The 8 Kryptonite-immune superheroes rolled into a single Product Manager
Do you imagine collaborating with motivated teammates to optimize a dream product? Do you have insane user experience and killer design perspectives? Are you the type of professional who ruminates on A/B testing scenarios on your commute? Can you systematically optimize websites, landing pages, and sales funnels? Do you breathe UI and drink UX? If so, the role of a product manager may be right up your alley.
Many leaders of top technology companies started their careers in the product management function. From Sundar Pichai, CEO of Google to Stewart Butterfield, founder and CEO of Slack, it’s clear that owning product is an excellent route to develop the skills and expertise to one day run an organization that consistently delivers delightful technology products and services. Closer to home, read what Delhi native and University of Washington student Satvik Vats has to say about his experience as a product manager intern at Go Daddy – from sharing inputs on design mock-ups to having to understand code.
So, what shapes these superhuman abilities of a product manager? And, how do they use these out-of-this-world skills to chase success at another level in the real world? Let’s find out!
1. The Juggler
In a technology or digitally-focused company, a product manager juggles several roles, not only during the course of a career, but also in one day. As a product manager, you’re responsible for taking forward (or not) ideas for new technology-based digital products. Instagram’s ‘Story’ feature, for example, was just an inkling at the outset when envisioned; the full feature set and functionality was brought to life by product manager Nathan Sharp and his development team in 2016 – you can read all about the process here.
You’re (typically) surrounded by a team of seasoned, talented and successful professionals proposing new features or products that you have to evaluate against company objectives and resources. It’s a real balancing act – figuring out how to allocate time and budget against unproven, yet potentially transformational ideas.
2. The Sprinter
Product development has its own lingo. For example, a sprint is a set period of time during which specific work has to be completed and prepared for review by other stakeholders. Each sprint begins with a planning meeting where all deliverables and timelines are decided by all stakeholders. During the sprint, the product manager runs a short (<15 minutes), mandatory, full team stand up meeting (yes, really, no one is allowed to sit!) at the start of each day to discuss progress and identify solutions to challenges. Anything that requires more careful consideration is then tabled for discussion in another meeting once more research is complete.
Photo from ScrumShortcuts.com
3. The Ruminator
As a product manager, you are a key player in usability testing – the process by which a product is checked under various scenarios, or use cases, to better understand its potential for success. Playing around with different features and facets of your product is vital to designing from the viewpoint of all stakeholders. It’s also smart to keep up with market trends, and keep your eyes peeled for new products or features, whether competitive or not! As a product moves from hunch to idea to prototype to full blown development, you are part of the ‘core team’ that owns it.

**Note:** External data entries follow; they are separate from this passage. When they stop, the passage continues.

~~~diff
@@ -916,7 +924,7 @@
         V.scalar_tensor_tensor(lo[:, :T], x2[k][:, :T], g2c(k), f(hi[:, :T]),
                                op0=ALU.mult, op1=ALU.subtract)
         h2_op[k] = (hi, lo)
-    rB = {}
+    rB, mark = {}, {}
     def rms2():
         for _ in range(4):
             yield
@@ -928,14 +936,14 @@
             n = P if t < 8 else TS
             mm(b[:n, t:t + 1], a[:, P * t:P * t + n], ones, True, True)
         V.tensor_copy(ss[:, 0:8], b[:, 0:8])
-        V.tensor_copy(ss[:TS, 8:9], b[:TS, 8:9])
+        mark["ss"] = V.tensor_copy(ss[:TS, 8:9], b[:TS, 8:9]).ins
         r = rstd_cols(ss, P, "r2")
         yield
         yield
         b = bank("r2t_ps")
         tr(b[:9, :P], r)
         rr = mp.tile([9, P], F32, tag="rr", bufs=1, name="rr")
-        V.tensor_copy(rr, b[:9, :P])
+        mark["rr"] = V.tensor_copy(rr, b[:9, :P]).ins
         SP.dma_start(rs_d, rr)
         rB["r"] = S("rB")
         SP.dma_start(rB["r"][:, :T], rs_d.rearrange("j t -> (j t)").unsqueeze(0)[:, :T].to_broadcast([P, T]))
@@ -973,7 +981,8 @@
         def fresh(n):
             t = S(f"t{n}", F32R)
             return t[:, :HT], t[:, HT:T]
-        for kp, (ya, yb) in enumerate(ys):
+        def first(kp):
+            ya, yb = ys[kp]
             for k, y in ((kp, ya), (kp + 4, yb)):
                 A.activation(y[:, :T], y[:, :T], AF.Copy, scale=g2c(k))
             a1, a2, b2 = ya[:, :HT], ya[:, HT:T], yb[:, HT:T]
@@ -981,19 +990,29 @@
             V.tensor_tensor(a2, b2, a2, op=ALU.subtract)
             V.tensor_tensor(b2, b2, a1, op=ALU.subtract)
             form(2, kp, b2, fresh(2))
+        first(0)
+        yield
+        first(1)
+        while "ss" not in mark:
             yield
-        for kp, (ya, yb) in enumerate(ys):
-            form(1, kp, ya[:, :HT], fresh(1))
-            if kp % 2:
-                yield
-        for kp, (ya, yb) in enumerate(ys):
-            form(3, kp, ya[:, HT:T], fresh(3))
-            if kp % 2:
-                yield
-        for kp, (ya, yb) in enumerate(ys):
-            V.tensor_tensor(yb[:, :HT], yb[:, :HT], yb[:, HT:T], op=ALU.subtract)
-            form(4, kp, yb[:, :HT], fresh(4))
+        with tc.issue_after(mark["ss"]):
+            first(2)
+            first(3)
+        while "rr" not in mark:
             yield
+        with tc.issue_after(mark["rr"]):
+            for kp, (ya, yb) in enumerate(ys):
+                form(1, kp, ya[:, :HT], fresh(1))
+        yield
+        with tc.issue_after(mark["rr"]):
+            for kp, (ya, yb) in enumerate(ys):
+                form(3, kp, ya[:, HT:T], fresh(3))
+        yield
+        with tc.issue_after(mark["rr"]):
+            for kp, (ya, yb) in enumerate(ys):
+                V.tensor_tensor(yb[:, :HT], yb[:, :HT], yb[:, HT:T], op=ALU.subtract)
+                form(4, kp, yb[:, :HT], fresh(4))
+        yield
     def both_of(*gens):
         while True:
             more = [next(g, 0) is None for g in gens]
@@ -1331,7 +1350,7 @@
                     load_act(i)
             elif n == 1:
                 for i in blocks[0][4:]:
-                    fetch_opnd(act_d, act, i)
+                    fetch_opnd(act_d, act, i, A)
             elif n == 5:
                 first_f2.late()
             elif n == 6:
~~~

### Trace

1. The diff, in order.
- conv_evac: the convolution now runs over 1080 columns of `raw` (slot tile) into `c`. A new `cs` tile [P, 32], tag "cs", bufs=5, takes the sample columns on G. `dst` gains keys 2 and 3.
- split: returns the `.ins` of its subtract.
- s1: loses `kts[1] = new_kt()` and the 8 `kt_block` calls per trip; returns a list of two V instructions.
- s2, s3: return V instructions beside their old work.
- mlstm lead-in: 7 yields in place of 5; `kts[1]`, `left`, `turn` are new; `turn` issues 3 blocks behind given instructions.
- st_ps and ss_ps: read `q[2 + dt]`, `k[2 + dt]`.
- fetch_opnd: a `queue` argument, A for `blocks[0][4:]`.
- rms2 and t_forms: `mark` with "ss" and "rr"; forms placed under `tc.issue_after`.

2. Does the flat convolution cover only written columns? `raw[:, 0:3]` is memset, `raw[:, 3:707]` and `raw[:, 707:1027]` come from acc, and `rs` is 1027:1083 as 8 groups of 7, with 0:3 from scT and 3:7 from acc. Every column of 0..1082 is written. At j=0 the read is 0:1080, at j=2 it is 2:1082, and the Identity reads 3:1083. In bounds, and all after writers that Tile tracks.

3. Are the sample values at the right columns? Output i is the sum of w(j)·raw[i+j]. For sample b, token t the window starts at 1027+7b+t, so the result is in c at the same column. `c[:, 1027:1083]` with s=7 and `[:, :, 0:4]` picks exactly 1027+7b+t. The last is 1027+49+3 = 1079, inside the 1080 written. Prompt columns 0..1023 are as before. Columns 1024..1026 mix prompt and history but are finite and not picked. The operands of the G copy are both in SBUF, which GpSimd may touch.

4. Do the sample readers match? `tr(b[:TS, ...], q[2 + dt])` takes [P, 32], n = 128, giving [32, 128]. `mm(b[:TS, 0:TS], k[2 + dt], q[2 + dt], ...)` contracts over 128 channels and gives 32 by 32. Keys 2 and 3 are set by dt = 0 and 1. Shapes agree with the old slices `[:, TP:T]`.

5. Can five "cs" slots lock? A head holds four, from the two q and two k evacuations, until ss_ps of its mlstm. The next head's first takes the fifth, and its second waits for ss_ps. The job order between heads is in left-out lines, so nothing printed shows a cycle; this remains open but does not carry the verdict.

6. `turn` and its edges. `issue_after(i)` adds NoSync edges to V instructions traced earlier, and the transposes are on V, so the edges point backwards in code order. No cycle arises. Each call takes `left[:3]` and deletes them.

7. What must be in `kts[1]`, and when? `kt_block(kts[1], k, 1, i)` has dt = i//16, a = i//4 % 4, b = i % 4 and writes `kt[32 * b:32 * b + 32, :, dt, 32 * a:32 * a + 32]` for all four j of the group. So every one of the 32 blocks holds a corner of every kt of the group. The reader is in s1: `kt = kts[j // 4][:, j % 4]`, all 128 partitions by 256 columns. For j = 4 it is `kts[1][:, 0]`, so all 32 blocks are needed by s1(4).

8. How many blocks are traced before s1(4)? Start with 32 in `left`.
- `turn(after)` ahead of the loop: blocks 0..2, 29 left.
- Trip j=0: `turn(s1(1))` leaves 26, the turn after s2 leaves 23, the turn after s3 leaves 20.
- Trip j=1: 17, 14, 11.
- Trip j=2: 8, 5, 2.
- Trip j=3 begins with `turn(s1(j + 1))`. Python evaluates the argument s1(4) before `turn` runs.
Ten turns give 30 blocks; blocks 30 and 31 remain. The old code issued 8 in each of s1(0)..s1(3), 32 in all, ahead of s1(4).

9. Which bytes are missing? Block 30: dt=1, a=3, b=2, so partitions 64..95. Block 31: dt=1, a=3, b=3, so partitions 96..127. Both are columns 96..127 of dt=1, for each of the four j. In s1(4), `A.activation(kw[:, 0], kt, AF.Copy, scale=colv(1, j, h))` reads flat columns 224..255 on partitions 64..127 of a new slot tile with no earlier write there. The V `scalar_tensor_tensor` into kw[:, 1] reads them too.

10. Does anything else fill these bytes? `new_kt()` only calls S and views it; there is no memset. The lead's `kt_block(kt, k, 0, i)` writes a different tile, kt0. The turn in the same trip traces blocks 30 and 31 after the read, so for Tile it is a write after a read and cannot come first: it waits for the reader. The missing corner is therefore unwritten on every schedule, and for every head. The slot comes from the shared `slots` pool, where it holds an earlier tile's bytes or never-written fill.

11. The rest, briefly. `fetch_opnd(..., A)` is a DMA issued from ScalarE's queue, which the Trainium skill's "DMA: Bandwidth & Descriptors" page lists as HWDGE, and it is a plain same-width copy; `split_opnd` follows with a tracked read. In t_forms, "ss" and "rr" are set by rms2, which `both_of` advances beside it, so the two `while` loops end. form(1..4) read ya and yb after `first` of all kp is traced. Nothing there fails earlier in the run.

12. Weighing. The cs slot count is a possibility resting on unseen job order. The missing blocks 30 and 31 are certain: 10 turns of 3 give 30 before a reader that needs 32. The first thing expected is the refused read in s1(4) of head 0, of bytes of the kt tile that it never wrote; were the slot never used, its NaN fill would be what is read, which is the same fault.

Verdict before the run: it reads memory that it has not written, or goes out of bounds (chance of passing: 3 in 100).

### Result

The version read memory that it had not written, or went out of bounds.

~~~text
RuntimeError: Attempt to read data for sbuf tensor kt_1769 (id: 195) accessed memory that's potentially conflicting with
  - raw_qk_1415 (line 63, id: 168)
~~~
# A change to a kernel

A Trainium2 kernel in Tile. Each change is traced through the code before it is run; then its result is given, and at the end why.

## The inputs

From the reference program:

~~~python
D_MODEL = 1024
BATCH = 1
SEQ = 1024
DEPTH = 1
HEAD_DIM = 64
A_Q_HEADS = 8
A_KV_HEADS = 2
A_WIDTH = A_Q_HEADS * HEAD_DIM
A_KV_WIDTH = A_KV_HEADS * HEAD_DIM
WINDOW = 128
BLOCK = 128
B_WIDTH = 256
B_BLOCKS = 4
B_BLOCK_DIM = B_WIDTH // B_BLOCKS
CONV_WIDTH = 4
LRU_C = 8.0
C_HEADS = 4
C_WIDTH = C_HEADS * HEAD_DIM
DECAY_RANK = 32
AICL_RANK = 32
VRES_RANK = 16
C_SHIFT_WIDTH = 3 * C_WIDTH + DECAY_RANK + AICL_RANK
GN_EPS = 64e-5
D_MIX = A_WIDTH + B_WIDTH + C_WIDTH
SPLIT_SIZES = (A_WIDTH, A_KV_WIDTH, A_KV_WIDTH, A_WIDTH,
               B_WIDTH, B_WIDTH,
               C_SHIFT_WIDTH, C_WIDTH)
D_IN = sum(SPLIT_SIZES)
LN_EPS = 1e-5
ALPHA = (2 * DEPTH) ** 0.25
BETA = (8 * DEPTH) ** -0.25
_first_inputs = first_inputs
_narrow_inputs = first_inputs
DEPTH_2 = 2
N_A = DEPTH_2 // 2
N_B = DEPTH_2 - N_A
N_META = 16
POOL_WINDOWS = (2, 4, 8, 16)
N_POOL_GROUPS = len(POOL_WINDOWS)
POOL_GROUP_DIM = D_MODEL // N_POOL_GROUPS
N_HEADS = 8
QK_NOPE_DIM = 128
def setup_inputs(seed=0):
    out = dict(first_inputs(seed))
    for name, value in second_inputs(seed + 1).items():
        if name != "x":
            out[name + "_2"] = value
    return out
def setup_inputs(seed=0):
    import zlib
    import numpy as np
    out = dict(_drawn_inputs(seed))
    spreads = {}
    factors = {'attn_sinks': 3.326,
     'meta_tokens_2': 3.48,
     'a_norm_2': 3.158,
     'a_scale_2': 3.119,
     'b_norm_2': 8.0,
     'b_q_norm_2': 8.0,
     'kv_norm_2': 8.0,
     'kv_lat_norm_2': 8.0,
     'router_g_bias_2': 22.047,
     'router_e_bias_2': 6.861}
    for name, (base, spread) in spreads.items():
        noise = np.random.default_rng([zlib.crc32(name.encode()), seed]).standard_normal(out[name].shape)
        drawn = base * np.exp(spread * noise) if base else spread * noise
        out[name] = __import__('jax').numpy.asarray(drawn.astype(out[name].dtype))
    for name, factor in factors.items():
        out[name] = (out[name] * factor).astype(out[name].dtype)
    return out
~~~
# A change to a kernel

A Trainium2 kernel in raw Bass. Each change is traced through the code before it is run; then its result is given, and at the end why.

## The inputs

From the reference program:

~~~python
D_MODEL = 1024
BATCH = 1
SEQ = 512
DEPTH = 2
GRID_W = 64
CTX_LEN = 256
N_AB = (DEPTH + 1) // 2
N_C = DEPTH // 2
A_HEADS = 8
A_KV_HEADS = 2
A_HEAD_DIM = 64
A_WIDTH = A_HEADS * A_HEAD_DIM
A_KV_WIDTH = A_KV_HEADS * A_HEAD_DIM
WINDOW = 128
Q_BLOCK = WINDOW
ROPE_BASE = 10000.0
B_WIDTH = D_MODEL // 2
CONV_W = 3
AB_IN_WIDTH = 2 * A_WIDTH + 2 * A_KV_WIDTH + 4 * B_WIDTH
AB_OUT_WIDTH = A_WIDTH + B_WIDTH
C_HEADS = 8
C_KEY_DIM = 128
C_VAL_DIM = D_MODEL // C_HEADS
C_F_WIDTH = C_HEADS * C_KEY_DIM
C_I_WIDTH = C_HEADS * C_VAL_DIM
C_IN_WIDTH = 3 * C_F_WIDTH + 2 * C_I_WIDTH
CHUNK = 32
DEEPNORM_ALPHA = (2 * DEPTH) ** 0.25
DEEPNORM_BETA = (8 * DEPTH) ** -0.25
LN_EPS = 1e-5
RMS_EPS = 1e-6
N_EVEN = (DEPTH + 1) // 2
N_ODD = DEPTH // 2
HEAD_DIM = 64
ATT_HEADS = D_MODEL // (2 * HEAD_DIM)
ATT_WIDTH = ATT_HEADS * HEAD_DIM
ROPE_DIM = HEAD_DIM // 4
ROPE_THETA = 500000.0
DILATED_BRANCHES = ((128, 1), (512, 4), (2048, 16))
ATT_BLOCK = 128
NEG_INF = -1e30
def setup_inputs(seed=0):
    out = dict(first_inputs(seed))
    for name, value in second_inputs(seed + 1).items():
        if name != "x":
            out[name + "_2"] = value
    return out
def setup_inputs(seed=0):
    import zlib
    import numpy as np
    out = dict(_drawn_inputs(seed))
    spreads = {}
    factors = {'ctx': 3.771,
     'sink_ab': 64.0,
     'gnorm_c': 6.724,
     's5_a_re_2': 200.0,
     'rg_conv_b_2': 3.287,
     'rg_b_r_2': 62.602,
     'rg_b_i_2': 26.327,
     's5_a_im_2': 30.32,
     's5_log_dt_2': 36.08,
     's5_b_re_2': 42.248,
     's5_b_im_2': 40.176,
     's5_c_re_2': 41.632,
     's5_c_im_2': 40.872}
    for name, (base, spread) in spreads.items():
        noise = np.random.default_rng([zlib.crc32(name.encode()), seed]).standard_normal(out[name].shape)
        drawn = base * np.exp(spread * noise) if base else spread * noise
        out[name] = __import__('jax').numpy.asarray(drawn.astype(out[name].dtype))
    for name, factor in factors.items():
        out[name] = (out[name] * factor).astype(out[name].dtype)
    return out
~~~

So, you regularly coordinate with the user interface designer and lead engineer to identify shortcomings or technical roadblocks, as well as review the timeline for soft rollout, bug fixes and full-fledged rollout.
4. The Evaluator
End user acceptance is critical and can come quickly and decisively (or not), after months of painstaking work. It’s important for product managers to talk to consumers EVERY SINGLE DAY to keep on the pulse of changing requirements, even those they may not outwardly verbalize but ones that you extract by reading between the lines during conversations or focus groups. The company’s sales and business development teams can also be the source of valuable insights about potential success rates because they’re the ones who conduct product demos. Synthesizing all that feedback and observations is important, and, because you have the kind of mindset that’s accustomed to optimizing every situation, the process drives you to be better.
5. The Hacker
Product managers are evaluated on how many users come to a site or use a product. While many companies spend millions on marketing campaigns, others go the route of growth hacking, trying to acquire customers or users with the smallest possible spend. Since this responsibility takes a dash of creativity and a pinch of daring to try innovative ideas, collaboration with content, marketing and engineering is paramount for success.
6. The (Smooth) Operator
As a product manager you go beyond just managing the product to managing corporate life to keep the wheels turning. On any given day, you might collaborate with the legal, compliance, or operations teams on practicalities related to widespread adoption of your product. So, rapport-building and effective communication are also a part of your job description. With the vast, broad and deep impact of today’s tech products, ethical thinking is paramount. Lawyers help you stay abreast of the risks you could face, and the responsibility you hold, as the individual who signs off on launching consumer-facing products or services.
7. The Diplomat
You may also update your manager, typically the head of a business unit or service line, with insights on potential launch delays, or expected usage metrics. Senior leadership may call you to better understand opportunities for new feature sets or bundling options to improve the user experience. Or you may have to negotiate with the business development and marketing departments to deliver against expectations of both distribution partners and consumers.
8. The Butterfly
Most days are busy, full of brainstorming, chatter and LOTS of decision making. You call the shots. You fix the bugs. You move through rooms (virtual AND physical) quickly. You think laterally. You instruct creatively, but concisely. You communicate with different teams simultaneously. You tend to e-mail promptly and sync your dynamic list of tasks and updates in real-time. In essence, the buck stops with you.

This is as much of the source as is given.